DEVELOPMENT AND OPTIMIZATION OF AN IOT-BASED SYSTEM FOR MONITORING AND DIAGNOSTICS IN PHYSICAL HEALTH AND SPORTS PERFORMANCE
Keywords:
IOT; PGE; Condition Monitoring; Cloud ServerAbstract
Objective: To address the limitations in traditional monitoring systems such as data collection precision, transfer stability, and processing efficiency, this study designs an IoT-based monitoring and diagnostic system potentially applicable to health and sports performance contexts. Method: The proposed system integrates data collection terminals, a transfer network, and a cloud server. Using IoT technology and sensors, the system collects operational state and environmental information.
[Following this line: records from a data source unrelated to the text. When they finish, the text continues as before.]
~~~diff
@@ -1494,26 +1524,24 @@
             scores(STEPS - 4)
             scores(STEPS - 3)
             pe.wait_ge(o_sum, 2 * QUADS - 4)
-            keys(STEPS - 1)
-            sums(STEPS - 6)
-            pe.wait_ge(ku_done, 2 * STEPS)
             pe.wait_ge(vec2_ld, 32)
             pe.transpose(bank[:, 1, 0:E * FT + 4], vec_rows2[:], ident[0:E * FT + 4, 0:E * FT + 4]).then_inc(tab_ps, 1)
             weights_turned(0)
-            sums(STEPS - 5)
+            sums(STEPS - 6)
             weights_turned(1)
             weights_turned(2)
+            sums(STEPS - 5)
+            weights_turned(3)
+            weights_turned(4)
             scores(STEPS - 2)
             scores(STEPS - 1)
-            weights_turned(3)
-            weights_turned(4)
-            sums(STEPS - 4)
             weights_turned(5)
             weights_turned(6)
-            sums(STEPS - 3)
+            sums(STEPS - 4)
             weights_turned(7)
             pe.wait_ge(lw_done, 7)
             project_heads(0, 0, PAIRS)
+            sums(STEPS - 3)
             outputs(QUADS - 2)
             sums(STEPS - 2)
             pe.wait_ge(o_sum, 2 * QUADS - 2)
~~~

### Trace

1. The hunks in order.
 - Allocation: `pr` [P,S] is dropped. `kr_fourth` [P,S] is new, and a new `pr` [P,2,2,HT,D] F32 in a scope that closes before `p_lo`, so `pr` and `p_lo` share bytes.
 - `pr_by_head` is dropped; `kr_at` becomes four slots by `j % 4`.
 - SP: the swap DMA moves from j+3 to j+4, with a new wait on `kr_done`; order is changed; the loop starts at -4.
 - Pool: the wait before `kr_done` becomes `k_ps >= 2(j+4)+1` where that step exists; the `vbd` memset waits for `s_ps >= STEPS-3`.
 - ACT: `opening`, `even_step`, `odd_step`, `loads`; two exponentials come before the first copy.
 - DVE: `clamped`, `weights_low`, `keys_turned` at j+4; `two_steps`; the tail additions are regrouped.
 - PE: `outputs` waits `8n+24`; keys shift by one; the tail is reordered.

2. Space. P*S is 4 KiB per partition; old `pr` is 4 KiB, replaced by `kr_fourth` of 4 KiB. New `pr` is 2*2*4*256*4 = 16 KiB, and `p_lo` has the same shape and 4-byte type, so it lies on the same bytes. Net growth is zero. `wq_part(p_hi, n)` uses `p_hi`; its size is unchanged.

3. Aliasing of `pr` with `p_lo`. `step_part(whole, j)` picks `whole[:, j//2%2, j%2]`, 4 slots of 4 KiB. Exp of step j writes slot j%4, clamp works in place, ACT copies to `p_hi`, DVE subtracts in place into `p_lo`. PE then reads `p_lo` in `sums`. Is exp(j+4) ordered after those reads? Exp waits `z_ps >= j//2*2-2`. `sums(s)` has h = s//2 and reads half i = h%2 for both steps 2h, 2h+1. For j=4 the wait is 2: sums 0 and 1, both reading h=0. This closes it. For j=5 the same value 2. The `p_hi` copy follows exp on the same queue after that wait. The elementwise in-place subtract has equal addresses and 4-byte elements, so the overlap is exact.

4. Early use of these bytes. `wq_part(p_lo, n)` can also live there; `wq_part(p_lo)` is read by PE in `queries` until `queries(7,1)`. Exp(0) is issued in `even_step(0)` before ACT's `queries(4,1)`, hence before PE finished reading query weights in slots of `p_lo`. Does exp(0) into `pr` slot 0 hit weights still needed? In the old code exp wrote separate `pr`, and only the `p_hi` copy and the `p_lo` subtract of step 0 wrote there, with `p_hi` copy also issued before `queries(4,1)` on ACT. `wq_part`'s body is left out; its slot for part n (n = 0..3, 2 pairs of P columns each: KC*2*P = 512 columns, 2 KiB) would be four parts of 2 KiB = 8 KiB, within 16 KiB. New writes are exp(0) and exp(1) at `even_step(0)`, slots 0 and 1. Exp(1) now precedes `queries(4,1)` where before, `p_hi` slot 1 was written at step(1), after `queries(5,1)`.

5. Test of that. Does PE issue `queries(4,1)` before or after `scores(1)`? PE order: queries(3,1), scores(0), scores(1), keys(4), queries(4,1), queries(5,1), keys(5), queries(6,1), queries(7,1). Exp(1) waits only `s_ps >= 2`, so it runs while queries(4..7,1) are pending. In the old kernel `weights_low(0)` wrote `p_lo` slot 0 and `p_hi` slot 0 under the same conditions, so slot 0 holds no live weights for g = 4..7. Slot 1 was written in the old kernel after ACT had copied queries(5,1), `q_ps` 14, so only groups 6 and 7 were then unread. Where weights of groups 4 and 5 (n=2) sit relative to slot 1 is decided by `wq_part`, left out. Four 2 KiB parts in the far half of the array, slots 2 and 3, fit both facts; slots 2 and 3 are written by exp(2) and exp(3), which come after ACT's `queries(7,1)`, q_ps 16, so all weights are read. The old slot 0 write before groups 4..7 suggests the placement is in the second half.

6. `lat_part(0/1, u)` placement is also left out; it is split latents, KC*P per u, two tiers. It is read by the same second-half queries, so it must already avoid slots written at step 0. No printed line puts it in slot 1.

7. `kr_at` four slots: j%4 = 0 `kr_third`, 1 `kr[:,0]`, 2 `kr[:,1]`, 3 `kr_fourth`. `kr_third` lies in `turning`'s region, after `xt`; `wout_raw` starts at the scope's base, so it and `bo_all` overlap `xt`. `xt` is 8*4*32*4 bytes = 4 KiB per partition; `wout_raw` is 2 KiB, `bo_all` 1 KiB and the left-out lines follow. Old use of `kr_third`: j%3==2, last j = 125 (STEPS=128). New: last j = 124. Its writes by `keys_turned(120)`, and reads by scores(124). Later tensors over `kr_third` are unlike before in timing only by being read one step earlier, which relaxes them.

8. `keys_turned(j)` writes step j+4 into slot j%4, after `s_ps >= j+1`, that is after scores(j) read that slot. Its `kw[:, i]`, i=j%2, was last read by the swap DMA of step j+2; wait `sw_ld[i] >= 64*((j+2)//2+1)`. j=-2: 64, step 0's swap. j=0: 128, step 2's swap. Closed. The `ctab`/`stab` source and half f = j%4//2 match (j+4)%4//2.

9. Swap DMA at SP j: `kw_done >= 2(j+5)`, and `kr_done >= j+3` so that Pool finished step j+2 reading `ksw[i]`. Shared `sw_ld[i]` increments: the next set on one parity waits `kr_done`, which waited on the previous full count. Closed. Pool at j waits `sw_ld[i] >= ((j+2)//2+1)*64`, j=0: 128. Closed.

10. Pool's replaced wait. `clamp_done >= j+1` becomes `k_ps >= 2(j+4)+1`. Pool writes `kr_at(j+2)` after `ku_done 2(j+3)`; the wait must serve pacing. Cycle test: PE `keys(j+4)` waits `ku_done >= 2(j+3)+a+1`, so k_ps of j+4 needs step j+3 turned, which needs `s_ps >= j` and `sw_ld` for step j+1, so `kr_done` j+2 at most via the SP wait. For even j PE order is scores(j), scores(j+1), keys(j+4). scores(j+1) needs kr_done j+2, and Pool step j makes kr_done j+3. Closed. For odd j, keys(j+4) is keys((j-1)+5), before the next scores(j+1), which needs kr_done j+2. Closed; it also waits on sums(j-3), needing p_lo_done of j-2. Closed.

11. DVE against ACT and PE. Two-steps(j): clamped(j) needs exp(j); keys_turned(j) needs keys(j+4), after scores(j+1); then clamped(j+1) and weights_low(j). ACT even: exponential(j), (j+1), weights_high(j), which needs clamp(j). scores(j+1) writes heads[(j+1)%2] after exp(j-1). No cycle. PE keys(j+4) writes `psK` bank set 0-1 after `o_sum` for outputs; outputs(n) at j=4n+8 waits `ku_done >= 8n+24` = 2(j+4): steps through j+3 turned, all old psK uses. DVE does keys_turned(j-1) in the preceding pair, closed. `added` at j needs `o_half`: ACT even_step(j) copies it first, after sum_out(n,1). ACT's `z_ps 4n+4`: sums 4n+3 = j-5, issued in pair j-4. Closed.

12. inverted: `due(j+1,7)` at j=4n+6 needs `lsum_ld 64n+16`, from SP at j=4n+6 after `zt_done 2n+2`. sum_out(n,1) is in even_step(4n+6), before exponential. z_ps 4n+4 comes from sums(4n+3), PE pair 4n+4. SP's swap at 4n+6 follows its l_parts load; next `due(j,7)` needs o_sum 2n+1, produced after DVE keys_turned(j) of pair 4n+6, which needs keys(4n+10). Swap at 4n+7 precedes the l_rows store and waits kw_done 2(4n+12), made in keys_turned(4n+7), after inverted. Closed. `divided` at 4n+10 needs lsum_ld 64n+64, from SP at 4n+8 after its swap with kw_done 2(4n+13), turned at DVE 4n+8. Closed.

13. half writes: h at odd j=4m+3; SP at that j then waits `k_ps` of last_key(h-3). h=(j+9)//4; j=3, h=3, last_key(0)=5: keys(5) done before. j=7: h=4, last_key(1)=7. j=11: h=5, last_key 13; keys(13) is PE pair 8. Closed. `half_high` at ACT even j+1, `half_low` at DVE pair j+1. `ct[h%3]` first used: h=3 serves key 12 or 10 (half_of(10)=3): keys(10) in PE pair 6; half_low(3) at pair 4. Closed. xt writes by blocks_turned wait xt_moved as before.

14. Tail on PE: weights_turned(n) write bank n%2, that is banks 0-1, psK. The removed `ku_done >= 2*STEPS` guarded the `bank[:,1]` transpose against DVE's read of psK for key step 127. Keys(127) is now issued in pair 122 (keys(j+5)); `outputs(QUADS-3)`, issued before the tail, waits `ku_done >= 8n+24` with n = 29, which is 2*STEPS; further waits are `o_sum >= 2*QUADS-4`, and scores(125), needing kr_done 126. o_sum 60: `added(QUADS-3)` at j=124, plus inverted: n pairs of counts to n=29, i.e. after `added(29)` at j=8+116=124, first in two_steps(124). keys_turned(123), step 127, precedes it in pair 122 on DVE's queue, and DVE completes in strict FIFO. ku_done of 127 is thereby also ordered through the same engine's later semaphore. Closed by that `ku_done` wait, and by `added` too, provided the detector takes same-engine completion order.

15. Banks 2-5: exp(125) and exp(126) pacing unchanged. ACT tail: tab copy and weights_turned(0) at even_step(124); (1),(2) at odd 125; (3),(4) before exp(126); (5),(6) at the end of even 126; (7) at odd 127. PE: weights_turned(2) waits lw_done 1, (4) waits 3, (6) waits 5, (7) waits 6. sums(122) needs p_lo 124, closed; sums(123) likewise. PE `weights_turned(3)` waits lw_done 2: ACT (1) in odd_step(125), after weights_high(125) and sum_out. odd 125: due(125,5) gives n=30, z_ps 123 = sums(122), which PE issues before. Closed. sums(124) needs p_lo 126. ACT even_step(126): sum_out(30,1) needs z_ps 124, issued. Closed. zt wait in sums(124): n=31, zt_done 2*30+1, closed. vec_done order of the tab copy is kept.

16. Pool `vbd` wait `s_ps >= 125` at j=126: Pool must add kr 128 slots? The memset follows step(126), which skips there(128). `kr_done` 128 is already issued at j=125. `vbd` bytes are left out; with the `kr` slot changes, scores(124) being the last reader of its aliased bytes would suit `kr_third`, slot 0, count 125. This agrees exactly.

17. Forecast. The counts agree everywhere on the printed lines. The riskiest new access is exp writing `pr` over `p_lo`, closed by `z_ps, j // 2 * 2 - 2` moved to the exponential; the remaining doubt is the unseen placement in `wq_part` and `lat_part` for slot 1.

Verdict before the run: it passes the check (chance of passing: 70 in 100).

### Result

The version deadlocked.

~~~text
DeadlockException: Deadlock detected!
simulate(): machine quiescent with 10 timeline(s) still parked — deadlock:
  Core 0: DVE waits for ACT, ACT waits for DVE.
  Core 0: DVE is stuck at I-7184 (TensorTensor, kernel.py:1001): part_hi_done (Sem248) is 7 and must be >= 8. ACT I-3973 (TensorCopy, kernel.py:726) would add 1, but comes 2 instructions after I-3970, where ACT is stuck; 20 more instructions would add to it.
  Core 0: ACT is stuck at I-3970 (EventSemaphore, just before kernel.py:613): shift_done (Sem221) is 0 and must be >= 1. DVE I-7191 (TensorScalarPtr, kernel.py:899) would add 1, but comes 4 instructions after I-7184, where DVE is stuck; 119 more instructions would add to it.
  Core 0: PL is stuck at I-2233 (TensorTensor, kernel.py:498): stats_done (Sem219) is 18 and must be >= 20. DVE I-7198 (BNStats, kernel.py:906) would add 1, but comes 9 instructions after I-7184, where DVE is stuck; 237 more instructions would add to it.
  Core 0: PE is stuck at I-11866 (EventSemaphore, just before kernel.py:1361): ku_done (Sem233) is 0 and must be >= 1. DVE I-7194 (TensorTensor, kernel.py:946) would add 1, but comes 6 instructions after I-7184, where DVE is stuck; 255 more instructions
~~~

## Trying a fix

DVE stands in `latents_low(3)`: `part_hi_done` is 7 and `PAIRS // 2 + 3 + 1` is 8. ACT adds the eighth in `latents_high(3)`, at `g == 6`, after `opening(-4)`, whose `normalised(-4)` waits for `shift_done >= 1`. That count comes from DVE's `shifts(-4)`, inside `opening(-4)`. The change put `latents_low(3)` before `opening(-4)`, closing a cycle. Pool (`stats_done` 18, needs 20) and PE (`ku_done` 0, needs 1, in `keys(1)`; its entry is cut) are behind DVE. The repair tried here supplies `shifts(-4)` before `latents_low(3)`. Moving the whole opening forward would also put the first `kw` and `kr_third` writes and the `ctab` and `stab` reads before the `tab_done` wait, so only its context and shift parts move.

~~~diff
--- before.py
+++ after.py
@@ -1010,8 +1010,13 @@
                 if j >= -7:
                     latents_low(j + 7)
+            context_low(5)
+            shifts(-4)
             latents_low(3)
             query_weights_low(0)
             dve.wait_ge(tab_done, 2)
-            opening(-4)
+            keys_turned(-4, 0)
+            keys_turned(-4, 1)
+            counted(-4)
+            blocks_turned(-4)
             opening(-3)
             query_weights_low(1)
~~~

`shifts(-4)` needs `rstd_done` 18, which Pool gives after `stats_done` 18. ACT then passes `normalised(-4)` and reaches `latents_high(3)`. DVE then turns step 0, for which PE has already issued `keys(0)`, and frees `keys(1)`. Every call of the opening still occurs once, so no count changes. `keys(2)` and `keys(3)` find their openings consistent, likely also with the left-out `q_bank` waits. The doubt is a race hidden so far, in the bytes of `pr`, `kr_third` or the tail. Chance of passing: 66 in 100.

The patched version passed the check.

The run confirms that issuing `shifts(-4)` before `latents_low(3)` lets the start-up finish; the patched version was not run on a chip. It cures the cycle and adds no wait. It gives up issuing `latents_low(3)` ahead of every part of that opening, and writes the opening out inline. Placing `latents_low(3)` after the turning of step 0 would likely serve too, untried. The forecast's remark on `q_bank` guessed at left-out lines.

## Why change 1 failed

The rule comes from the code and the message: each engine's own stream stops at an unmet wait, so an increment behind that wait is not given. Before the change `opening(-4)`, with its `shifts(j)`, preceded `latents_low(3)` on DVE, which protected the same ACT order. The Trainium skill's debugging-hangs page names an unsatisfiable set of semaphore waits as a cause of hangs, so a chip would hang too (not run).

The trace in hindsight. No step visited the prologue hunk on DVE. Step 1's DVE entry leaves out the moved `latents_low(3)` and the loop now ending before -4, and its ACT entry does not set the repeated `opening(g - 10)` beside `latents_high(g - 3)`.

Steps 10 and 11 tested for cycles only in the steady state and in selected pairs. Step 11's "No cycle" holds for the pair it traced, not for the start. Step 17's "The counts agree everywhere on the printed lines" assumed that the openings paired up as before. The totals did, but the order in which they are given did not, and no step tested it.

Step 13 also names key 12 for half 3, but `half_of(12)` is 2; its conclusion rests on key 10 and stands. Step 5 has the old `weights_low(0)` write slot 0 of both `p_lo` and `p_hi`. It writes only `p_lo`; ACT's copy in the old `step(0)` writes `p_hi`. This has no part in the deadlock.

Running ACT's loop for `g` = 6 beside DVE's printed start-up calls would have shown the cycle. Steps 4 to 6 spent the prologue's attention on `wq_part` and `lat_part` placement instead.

The data is then processed and analyzed, with results transferred to and stored on a cloud server for further computation. This architecture is envisioned to monitor the physical health status and performance metrics of individuals in sports settings. Results: Experimental tests on the proposed system demonstrated an efficiency of up to 89.6% in monitoring and diagnostic tasks. This high efficiency indicates robust data handling and real-time processing capabilities, which are essential for applications in dynamic environments like sports and physical activities. Conclusion: The designed system offers stable data transmission and computational processing, significantly enhancing monitoring efficiency and diagnostic accuracy. Its application could be extended to sports medicine and athletic training, providing real-time, accurate assessments of athlete performance and health, thereby supporting optimized training regimens and injury prevention strategies.